Sometimes someone else is talking to me over the ear device: it is Guy the guy on the ground, who also did the briefing at the poolside. Guy is also from DAN. From above he corrects my position on the platform because, of course, they are filming me while I’m giving my great performance like a hamster in a wheel. I told you. It’s almost like Hollywood!

So, there is a camera behind the window in front of me. I cannot see it but I know Anna Schaman from the University of Vienna is “hiding” behind her laptop and controlling that all goes well with the recordings in order to produce valid movement data for analysis. Movements will later be correlated with the moods and feelings of the divers. Then they will feed this to CADDY, so CADDY can learn to interpret a diver’s behavior.

What is it all for?

The idea is that CADDY will be a little robot that will hover around a diver, reading his or her facial expressions and gestures as well as body movements or body language, so to say. The hope is that the robot will eventually be able to identify a diver in trouble. The idea is that CADDY can help immediately or send the information to the surface and then assistance could be sent back down to the diver in need. Help could be anything: a tank with oxygen, other equipment, a rescue diver. It depends on the situation or the problem. It is assumed to be useful for research divers like underwater archeologists but also for others of course. The diver could be in trouble, entangled, or just in need of a tool. There is a wide field of application for this underwater robot once it is developed and ready for release. It will even go so far, that CADDY will be able to perform several tasks or be a guide.

Well, I’m kind of glad when it is finally over. It isn’t so much the performing of the tasks, which are really easy for an experienced diver. It is more the time it takes to answer the questions on the tablet. It feels like answering a million of questions about my mood, feelings, and sensations after each exercise I perform. At some moments I would rather jumpe off the platform and dive through the pool, its cave system and down to the 40 meters to the bottom  than answer all these questions over and over again… Finally, after 25 minutes I’m done and Guy the guy from the surface plays a song into my hearing device. When I hear it, I have to laugh my head off and my mask runs full with water… He says, “Well done! You can come up now!”

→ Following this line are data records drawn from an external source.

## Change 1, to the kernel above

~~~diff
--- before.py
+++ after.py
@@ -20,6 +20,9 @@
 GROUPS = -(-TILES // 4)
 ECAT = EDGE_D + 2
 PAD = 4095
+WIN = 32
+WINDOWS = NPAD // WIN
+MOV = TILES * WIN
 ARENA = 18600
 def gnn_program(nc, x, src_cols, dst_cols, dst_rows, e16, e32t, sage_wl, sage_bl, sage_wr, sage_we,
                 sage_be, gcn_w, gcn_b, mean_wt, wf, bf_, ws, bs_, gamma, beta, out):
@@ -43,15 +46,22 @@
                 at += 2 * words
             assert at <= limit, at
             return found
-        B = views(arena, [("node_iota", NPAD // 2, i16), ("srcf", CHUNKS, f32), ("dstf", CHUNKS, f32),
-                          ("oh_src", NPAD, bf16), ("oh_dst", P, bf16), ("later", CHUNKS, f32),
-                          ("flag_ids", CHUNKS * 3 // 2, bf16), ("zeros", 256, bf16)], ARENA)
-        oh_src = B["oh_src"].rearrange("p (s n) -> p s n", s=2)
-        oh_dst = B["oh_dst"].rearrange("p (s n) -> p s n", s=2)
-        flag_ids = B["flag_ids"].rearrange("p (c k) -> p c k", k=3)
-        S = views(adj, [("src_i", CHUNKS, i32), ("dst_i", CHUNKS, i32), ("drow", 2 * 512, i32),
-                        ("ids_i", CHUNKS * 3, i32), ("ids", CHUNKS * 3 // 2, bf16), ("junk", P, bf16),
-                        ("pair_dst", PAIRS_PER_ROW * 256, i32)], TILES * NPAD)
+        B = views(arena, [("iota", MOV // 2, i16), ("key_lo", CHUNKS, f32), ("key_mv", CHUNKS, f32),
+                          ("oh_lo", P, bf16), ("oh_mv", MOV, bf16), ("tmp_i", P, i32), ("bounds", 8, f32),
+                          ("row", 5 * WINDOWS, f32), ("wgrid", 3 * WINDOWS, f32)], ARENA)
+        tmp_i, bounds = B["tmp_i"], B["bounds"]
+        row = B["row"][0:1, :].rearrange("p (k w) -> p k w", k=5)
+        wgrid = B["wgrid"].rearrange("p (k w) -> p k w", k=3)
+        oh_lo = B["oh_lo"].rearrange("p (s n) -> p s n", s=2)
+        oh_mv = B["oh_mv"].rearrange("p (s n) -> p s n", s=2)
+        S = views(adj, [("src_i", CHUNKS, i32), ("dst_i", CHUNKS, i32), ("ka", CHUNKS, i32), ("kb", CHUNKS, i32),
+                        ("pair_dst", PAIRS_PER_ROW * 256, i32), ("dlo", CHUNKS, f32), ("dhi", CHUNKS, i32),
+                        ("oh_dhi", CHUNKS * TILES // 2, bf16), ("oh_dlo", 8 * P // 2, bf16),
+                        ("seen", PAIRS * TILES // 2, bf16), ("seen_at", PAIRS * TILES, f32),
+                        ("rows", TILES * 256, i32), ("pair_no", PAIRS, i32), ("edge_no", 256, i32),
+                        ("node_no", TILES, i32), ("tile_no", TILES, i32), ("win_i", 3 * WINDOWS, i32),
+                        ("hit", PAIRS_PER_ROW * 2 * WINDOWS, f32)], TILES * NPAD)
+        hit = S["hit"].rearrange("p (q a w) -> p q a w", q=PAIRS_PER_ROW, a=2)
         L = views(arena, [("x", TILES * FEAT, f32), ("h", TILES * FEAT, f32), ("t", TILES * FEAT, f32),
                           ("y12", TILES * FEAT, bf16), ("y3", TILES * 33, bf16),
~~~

Climbing out of the pool is as difficult as  climbing in it with this heavy equipment was. But on the surface three people are already waiting for me to free me quickly.

I cannot help but smile and signal “OK” to everyone. At the end of the day I contributed to a really interesting research project and I am happy I had this opportunity. All in all – it was great fun and really interesting to see the researchers’ state-of-the-art work and interact with them closely.

I know my contribution is one valuable part along with others – together we are all making a difference and taking research, innovation and development to the next level.

How did I hear about it?

I’m a diver and a DAN member and therefore receive DAN Europe’s newsletter and other mails. DAN had actually sent email invitations to their members living around Padua – and this is how I got to know about it. I’m glad I checked my email that day.

Prerequisite for being a volunteer diver is of course being certified as a diver and having a valid medical certificate for diving.

As a reward for my volunteering, I not only get a bag with useful scuba presents – which otherwise I would have had to buy in the DAN shop – but also get the opportunity to do a real dive to 40 meters (or less) afterwards. I actually end up spending the whole day in Y-40. I really enjoyed it and I’m looking forward to DAN’s next Citizen Science project.

I’m proud to be a volunteer diver practicing Citizen Science and wish CADDY the best of luck.